- Australia / Afghanistan
- Dates: 27 November – 1 December 2021

Test series

= Afghan cricket team in Australia in 2021–22 =

International cricket tour

The Afghanistan cricket team were scheduled to tour Australia in November 2021 to play a one-off Test match. It would have been the first Test match to be played between the two teams. Originally the match was planned to take place in December 2020, but was postponed due to the COVID-19 pandemic. In May 2021, Cricket Australia confirmed the rescheduled dates of the match. However, in September 2021, Cricket Tasmania confirmed that the match would not be taking place following the Taliban offensive in Afghanistan, due to the Taliban not supporting women's cricket.

==Background==
Originally the Test match was scheduled to take place in December 2020, at the Perth Stadium. On 28 May 2020, Cricket Australia confirmed that the one-off Test match would be a day/night match. In July 2020, Cricket Australia also confirmed they were doing everything to ensure that the match goes ahead, despite the COVID-19 pandemic. Originally, the Test match was scheduled to start on 21 November 2020, but the fixture was pushed back to 7 December 2020 due to the rescheduling of the 2020 Indian Premier League. However, in September 2020, the match was postponed due to the COVID-19 pandemic. In May 2021, it was announced that match had been rescheduled to November 2021 at Bellerive Oval in Hobart ahead of the 2021–22 Ashes series.

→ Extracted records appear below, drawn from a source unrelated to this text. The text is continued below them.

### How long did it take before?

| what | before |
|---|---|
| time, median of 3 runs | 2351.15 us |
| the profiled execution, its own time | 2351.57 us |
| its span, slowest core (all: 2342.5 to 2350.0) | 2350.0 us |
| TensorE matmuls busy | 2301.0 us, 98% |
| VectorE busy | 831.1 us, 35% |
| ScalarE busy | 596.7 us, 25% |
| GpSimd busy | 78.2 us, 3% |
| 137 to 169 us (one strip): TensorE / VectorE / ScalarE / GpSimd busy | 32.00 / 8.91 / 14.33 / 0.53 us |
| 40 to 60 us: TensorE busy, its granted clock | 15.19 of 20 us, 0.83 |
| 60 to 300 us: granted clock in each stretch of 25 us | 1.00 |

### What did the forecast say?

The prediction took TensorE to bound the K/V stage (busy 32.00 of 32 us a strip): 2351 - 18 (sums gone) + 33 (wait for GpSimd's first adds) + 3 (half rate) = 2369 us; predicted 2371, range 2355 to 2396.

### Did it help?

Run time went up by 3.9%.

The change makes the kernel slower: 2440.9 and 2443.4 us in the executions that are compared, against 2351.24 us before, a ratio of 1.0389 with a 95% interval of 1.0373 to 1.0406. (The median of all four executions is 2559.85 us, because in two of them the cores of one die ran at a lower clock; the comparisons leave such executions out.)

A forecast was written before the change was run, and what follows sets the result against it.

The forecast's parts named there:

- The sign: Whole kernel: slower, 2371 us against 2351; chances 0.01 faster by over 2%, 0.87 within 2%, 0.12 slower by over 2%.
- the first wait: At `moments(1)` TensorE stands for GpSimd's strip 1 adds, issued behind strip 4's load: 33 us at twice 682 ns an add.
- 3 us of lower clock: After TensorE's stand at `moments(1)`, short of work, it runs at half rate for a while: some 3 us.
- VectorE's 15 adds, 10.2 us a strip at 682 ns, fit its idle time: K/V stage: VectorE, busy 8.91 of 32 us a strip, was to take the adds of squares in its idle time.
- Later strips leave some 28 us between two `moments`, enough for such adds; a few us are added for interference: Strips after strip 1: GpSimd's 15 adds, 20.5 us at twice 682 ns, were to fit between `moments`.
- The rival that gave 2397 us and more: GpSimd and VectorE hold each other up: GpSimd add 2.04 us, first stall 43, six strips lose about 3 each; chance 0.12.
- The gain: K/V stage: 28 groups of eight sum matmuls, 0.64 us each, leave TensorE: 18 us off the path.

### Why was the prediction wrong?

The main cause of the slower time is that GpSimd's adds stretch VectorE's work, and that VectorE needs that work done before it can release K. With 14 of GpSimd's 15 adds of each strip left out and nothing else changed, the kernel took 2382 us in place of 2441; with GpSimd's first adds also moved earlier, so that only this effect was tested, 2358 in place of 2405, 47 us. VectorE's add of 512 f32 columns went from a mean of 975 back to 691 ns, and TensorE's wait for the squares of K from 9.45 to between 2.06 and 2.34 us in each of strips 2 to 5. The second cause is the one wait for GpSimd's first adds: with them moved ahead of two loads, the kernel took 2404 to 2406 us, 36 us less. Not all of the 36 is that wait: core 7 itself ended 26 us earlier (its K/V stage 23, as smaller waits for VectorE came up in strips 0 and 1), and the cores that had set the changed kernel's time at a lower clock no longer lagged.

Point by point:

In August 2021, following the Taliban offensive in Afghanistan, concerns were raised about the match taking place. In September 2021, Cricket Australia admitted that they did not have answers about hosting the match, but the Afghanistan Cricket Board's CEO, Hamid Shinwari, said that their team would be travelling to Australia following the 2021 Men's T20 World Cup.

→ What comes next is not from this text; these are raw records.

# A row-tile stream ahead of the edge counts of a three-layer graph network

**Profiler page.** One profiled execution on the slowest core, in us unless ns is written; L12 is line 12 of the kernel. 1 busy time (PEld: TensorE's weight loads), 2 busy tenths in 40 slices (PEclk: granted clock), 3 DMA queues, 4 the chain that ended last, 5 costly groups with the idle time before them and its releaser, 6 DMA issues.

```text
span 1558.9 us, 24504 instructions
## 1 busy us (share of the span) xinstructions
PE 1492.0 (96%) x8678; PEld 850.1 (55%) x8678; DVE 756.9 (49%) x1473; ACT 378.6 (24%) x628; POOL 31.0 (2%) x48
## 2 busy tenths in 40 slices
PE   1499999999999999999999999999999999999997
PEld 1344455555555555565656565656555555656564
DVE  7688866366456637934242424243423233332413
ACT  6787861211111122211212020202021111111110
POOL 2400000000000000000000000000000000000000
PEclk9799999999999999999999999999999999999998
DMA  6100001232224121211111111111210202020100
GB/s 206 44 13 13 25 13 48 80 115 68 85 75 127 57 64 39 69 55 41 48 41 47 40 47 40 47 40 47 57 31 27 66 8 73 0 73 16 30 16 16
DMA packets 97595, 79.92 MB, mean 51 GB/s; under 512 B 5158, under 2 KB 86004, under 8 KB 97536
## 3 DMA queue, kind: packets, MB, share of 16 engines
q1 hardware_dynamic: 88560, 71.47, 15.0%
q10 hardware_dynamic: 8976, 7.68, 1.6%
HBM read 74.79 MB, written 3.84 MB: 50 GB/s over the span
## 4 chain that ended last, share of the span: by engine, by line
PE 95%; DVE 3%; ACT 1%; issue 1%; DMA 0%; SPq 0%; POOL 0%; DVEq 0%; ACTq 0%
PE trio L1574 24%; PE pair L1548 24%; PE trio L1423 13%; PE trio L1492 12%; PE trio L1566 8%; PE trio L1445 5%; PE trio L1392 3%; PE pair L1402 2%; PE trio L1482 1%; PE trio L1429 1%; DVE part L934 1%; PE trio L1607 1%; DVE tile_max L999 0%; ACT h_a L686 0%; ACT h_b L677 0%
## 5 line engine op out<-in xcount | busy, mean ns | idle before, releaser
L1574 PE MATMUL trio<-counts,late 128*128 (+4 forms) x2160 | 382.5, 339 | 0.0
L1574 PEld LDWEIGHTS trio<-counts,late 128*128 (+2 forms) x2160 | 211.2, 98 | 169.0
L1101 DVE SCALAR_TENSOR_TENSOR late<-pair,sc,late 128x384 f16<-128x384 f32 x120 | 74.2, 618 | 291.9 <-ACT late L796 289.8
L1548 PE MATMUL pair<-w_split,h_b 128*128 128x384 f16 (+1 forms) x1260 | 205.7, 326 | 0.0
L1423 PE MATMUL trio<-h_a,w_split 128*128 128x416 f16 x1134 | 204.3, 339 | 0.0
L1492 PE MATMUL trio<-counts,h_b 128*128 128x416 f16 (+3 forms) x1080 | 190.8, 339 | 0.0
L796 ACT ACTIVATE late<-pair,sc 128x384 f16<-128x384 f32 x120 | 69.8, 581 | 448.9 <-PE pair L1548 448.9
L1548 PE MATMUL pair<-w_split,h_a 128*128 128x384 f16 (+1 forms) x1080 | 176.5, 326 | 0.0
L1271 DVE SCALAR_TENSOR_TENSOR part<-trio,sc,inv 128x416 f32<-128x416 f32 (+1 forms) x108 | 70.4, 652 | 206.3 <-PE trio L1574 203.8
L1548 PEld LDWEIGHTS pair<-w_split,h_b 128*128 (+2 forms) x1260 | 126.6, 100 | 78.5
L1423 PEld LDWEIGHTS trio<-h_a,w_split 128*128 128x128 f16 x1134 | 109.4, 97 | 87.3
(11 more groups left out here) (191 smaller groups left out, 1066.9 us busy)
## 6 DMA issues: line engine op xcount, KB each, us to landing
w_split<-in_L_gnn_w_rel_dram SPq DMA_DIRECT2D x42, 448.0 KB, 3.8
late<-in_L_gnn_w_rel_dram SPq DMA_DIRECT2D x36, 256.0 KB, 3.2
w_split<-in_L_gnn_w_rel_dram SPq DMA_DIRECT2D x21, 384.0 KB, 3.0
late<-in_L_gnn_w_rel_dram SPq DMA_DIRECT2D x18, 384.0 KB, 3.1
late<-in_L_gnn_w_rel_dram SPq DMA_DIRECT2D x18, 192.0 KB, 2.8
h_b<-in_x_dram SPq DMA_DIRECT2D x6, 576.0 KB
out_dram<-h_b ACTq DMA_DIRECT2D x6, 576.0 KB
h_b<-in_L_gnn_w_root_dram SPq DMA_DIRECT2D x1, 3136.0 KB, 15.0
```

In September 2021, Hamid Shinwari said that the Afghanistan women's cricket team were training in an exclusive female-only centres. However, the Taliban Government's deputy head of the Cultural commission, Ahmadullah Wasiq, said that it was not necessary for women to play cricket. The next day, following the speculations regarding women's cricket in Afghanistan, Cricket Australia announced that it might not even host the Test match, if those speculations were true.

In November 2021, Cricket Australia confirmed that the Test match had been postponed following the forementioned speculations, but hoped to play the match in a future season.